As Americans hit the road again, gas prices are soaring, and that’s hitting small businesses hard. Demand for gas hit its highest level since 1991, according to AAA, and gas prices have risen by a whopping 40% since the beginning of the year. And prices are going to continue to rise for the foreseeable future.
Small businesses take a bit hit when gas prices surge. Certainly businesses with vehicles on the road every day—construction, maintenance, delivery, transportation—see the costs immediately and directly.
But even businesses that don’t directly use many vehicles feel the pinch. Every order we ship, every sales call we make, every trip to the office costs more. We’ve got to find ways to save money, especially on anything involving gas or fuel.

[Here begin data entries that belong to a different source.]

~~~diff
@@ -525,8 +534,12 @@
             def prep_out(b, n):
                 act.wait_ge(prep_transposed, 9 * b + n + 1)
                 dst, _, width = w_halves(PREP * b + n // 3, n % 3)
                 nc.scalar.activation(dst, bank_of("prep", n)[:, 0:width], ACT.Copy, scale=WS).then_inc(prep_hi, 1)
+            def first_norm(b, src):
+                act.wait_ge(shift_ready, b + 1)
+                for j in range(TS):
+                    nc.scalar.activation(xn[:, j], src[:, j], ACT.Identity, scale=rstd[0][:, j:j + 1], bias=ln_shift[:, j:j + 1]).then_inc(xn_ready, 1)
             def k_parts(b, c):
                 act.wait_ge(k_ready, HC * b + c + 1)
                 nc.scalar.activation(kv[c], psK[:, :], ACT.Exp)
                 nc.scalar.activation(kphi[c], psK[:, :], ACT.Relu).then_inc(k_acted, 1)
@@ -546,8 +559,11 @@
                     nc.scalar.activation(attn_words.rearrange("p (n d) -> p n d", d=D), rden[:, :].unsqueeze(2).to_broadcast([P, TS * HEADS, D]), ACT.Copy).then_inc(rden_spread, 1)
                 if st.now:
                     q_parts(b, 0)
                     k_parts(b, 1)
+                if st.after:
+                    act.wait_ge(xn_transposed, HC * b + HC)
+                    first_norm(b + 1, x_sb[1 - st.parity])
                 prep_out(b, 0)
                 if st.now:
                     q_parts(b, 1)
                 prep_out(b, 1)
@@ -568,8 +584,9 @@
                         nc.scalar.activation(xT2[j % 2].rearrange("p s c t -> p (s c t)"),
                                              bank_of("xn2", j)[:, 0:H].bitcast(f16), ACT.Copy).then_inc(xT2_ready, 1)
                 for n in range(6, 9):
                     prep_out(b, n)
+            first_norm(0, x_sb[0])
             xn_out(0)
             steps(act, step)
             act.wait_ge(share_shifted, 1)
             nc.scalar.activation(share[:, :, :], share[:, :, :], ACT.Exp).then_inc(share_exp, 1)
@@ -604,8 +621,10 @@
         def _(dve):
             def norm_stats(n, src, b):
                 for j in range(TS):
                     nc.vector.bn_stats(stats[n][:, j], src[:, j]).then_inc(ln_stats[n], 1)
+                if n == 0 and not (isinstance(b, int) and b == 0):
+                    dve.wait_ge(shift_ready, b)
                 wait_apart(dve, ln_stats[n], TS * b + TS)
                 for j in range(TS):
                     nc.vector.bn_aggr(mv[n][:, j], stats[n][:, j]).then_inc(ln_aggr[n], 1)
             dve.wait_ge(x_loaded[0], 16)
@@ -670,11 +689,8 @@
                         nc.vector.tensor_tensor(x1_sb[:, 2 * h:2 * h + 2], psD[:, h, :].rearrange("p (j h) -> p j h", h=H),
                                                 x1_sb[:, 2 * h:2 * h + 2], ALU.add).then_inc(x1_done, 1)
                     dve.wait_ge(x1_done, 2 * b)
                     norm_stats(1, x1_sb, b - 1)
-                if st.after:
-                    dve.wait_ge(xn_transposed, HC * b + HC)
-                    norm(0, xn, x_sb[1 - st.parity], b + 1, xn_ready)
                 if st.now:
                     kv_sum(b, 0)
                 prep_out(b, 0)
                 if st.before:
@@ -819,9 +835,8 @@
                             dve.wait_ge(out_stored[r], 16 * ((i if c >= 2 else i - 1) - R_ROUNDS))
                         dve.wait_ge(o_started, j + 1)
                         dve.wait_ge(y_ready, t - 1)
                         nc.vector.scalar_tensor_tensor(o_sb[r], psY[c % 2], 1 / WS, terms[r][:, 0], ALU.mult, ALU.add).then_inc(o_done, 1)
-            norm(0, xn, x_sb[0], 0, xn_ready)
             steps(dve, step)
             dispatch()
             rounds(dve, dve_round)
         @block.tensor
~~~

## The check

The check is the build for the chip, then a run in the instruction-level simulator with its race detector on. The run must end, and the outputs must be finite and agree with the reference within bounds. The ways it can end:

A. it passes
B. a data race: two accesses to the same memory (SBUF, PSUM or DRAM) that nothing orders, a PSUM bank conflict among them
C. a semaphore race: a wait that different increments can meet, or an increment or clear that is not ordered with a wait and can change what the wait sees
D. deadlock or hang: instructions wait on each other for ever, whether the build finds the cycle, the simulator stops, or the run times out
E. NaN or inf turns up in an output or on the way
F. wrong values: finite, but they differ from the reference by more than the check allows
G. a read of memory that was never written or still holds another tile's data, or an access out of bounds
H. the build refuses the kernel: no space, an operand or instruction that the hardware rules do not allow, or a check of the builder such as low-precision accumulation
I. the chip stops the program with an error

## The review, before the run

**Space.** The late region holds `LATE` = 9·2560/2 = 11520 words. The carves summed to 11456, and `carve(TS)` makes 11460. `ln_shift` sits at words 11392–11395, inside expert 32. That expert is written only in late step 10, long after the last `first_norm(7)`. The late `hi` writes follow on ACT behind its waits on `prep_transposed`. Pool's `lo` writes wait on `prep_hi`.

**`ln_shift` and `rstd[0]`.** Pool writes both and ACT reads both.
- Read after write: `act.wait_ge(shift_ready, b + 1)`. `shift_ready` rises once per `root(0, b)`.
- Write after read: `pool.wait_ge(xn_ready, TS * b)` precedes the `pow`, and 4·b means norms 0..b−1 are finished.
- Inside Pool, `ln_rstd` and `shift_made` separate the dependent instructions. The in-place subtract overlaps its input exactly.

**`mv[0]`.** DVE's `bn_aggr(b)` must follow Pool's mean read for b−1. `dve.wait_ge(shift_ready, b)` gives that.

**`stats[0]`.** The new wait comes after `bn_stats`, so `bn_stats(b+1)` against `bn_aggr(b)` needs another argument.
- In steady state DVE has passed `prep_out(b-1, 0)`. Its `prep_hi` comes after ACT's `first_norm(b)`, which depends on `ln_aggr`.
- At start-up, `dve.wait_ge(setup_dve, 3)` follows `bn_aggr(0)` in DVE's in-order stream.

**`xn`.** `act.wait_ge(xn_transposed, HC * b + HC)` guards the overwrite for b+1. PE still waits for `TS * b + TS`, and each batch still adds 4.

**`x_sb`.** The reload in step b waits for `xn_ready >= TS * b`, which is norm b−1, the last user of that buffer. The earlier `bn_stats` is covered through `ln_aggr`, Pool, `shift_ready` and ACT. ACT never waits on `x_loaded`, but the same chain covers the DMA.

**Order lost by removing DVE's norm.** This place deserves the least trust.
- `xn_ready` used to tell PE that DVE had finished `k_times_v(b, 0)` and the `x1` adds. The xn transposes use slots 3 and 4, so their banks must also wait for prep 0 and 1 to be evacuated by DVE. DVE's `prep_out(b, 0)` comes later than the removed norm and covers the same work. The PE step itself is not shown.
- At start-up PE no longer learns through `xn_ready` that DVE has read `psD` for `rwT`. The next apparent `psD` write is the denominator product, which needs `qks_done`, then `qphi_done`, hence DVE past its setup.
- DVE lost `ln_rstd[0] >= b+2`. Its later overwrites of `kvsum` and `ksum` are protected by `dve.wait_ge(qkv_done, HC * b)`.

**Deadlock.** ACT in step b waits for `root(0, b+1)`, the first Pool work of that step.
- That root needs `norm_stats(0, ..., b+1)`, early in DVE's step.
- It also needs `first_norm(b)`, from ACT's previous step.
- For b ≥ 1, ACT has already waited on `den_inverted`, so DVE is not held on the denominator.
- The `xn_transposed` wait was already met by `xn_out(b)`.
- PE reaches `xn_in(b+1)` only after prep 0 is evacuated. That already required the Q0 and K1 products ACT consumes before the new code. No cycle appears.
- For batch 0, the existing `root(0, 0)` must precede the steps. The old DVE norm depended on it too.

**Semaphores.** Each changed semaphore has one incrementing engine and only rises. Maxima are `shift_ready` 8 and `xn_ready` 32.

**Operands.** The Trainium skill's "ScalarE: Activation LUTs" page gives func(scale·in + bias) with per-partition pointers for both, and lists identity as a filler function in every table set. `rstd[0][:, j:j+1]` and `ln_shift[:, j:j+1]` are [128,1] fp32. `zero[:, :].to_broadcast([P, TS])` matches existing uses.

What’s a small business to do?
1. Drive less. Duh
This seems obvious, but to save gas, cut down on the number of trips you take. Cluster deliveries and appointments so you’re not backtracking or going on different days. Attach routine errands to other trips. If possible, use public transportation or park in a central location and walk to your meetings. Find alternatives to driving (see #3).
2. Use a gas app
When you do have to fill up, use an app to find cheaper gas near you (as well as cleaner bathrooms!). These apps show you the actual prices at gas stations near you (or along your route to your destination). Two of the most popular are Gasbuddy or Gas Guru (download from the Apple or GooglePlay app store).
3. Go digital
If there was one thing Covid taught us, it’s that we can hold a whole lot of meetings and handle a ton of routine business matters without having to drive somewhere. Switch as many meetings to Zoom or another teleconference option. And don’t forget the phone! You can also take care of a lot of business with just a phone call.
4. Look for gas reward programs
It’s great to get cash back or discounts. You can find all kinds of gas reward programs—from credit card companies, supermarkets, warehouse clubs, and more. Find one that works for you, sign up, and use it.
5. Reduce shipping expenses
Shipping costs have risen dramatically in the last few years, and higher gas prices mean ever higher shipping costs to come. Sit down and seriously evaluate your packing and shipping practices. Do you need to be shipping everything you currently ship?
Look for lighter-weight packing materials, use the smallest containers you can. Consolidate shipments whenever possible.
6. Keep your car in shape
Keep your tires inflated to the recommended pressure; if your tires are deflated even a few pounds from maximum, you’ll lose gas mileage. Get a tune up. Basically, an old car with mechanical problems is going to use more gas than a well-tended vehicle. And drive slower—you use less gas when you stick to the speed limit. (That’s a hard one for me!)
7. Switch to hybrid or electric vehicles
Time to trade in that old truck, car, or van? Make the switch to hybrid or electric to significantly cut your tie to the gas pump. You may even qualify for a federal tax credit. You can check it out at the Department of Energy website.
8. Lighten your load
The heavier the load in your car or truck, the more gas you use. Yes, I told you to combine trips, so that may mean a heavier load for fewer trips. But many small business owners keep a whole lot of stuff they don’t need with them at all times. Can you remove some of the tools, samples, or excess materials you’re lugging around?
9. Encourage bike riding, public transit, walking, carpooling
The most gas your employees may use is in getting to work. Consider reimbursing employees for some of the cost of public transportation or getting a prize of some sort if they ride to work.
Finally, there’s one terrific opportunity presented by higher gas prices. For entrepreneurs who are creating products or services that save money on energy, you’ll find more willing investors and more eager customers. So if you’ve got a great idea for an alternative energy product or service, now’s the time to go for it!